Pemerintah Kolonial Belanda dan Eropa pada abad 18 menamakan pulau ini dengan sebutan Lubeck, Baviaan, Bovian, Lobok.

Awal abad ke-16, tepatnya pada tahun 1501, agama Islam masuk ke Bawean, dibawa oleh Sayyid Maulana Ahmad Sidik atau yang dikenal dengan nama Maulana Umar Mas'ud atau Pangeran Perigi, sekaligus menjalankan tata pemerintahan di Pulau Bawean. Selanjutnya, Pulau Bawean dipimpin oleh keturunan Umar Masud seperti Purbonegoro, Cokrokusumo, dan seterusnya hingga yang terakhir Raden Ahmad Pashai.

Pada tahun 1870-1879, Pulau Bawean menjadi Asistent Resident Afdeeling di bawah Resident Soerabaya. Pada masa inilah Pulau Bawean dibagi menjadi dua kecamatan yaitu Kecamatan Sangkapura dan Kecamatan Tambak yang dipimpin oleh seorang Wedana, dengan Wedana terakhir bernama Mas Adi Koesoema (1899-1903).

Tahun 1920-1965, daerah ini menjadi kawedanan. Sejak 1965, pulau ini diperintah oleh dua camat di bawah pimpinan bupati Surabaya. Lalu, mulai tahun 1974, Pulau Bawean termasuk dalam wilayah Kabupaten Gresik, Provinsi Jawa Timur.

Sejumlah sebutan atau julukan diberikan kepada pulau ini. Pertama, Pulau Putri. Kenapa disebut Pulau Putri? Rupanya, hal ini disebabkan banyak laki-laki muda Bawean yang merantau ke Pulau Jawa atau ke luar negeri. Orang Bawean yang merantau ke Malaysia dan Singapura membentuk perkampungan di sana. Di negeri jiran, masyarakat Bawean dikenal dengan istilah orang Boyan.

Dalam legenda Pulau Putri, Pulau Bawean menjadi tempat berlabuhnya keluarga dari Kerajaan Campa yang akan menuju Pulau Jawa. Mereka berlabuh karena putri raja tersebut sakit dan konon meninggal di Bawean. Untuk menghormati sang putri, pulau tersebut dinamakan Pulau Putri.

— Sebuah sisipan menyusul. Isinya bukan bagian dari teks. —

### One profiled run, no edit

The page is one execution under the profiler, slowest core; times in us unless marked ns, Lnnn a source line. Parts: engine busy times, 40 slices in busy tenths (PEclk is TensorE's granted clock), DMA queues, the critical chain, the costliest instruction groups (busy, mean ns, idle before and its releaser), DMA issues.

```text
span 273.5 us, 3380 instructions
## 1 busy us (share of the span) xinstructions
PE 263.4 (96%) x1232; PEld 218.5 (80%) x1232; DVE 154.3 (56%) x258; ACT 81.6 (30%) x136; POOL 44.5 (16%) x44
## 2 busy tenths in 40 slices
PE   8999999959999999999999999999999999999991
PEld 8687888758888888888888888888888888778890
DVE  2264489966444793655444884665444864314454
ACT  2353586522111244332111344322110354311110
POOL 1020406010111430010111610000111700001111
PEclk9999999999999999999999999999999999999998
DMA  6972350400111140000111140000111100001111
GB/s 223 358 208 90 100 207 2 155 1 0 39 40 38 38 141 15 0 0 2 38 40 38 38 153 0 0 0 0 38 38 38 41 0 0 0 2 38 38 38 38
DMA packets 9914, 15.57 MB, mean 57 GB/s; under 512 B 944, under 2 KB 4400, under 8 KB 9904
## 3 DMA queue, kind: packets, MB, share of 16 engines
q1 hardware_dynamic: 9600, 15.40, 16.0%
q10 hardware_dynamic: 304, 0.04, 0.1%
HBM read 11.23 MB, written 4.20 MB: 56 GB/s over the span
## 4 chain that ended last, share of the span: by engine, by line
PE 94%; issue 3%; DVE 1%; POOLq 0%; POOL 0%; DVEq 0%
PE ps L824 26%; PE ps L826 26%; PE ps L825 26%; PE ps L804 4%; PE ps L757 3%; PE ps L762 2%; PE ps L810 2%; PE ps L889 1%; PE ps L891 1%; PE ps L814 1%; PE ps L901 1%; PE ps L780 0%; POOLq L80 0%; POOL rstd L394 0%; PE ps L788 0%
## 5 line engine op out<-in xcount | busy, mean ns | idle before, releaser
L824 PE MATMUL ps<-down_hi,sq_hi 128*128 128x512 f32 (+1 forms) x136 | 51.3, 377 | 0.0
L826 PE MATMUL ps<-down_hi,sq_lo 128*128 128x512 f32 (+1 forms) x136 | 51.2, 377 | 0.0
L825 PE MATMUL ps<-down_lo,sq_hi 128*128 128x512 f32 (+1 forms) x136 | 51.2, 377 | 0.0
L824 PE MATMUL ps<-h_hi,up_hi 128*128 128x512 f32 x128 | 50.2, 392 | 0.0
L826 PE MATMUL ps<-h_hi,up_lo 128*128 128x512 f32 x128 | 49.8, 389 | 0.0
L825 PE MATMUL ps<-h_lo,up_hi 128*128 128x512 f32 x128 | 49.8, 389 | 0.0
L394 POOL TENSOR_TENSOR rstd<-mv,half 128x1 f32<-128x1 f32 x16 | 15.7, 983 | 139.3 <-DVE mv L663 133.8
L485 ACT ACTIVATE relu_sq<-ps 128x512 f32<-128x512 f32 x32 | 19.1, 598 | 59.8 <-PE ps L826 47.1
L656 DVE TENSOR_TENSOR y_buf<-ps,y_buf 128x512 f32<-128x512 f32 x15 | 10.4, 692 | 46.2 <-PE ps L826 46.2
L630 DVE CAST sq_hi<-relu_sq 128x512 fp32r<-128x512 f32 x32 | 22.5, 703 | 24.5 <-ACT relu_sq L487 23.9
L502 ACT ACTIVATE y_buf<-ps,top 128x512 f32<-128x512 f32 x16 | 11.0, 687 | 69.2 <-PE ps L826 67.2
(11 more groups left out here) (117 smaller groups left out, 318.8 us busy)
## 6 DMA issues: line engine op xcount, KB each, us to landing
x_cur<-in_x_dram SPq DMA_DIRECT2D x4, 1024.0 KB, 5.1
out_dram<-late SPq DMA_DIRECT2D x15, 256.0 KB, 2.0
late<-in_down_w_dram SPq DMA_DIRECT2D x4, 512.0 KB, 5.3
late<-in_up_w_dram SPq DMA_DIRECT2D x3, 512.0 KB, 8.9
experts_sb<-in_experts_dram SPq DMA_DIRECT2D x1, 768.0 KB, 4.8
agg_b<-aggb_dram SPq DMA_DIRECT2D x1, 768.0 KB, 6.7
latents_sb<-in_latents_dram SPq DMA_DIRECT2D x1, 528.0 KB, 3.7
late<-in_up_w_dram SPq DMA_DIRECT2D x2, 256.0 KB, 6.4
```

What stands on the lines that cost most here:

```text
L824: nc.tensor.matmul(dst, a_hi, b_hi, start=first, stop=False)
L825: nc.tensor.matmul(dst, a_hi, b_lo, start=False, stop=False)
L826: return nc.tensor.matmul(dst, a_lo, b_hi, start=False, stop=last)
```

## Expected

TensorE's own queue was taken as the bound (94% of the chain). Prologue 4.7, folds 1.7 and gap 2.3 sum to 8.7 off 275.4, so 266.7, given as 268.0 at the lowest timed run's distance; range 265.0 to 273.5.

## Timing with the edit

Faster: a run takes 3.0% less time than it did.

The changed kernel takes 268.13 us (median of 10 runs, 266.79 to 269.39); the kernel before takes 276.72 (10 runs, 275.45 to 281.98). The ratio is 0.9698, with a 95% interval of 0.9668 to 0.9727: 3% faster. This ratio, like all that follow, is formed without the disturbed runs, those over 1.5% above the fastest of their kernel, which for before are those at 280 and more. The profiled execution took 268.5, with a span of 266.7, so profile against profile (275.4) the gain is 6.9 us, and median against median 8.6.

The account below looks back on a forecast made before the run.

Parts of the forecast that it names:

Dalam buku Pesantren Hasan Jufri Dari Masa ke Masa: Sejarah dan Realita, dituliskan bahwa sebutan Pulau Putri merujuk pada makam Mbah Putri di Desa Kumalasa, Kecamatan Sangkapura. Mbah Putri ini diyakini sebagai ibunda Sunan Ampel.

Julukan atau sebutan kedua yang melekat pada pulau tempat lahirnya Pahlawan Nasional Kopral Dua KKO (Anumerta) Harun Tohir bin Mandar ini, yaitu Pulau Datuk. Artinya, Pulau Bawean adalah pulau yang dihormati. Konon, jika ada orang yang akan sampai ke Pulau Bawean, maka harus menyebut atau memanggilnya dengan sebutan Pulau Datuk, bukan Pulau Bawean. Konon, jika dilanggar, orang itu akan tertimpa bahaya.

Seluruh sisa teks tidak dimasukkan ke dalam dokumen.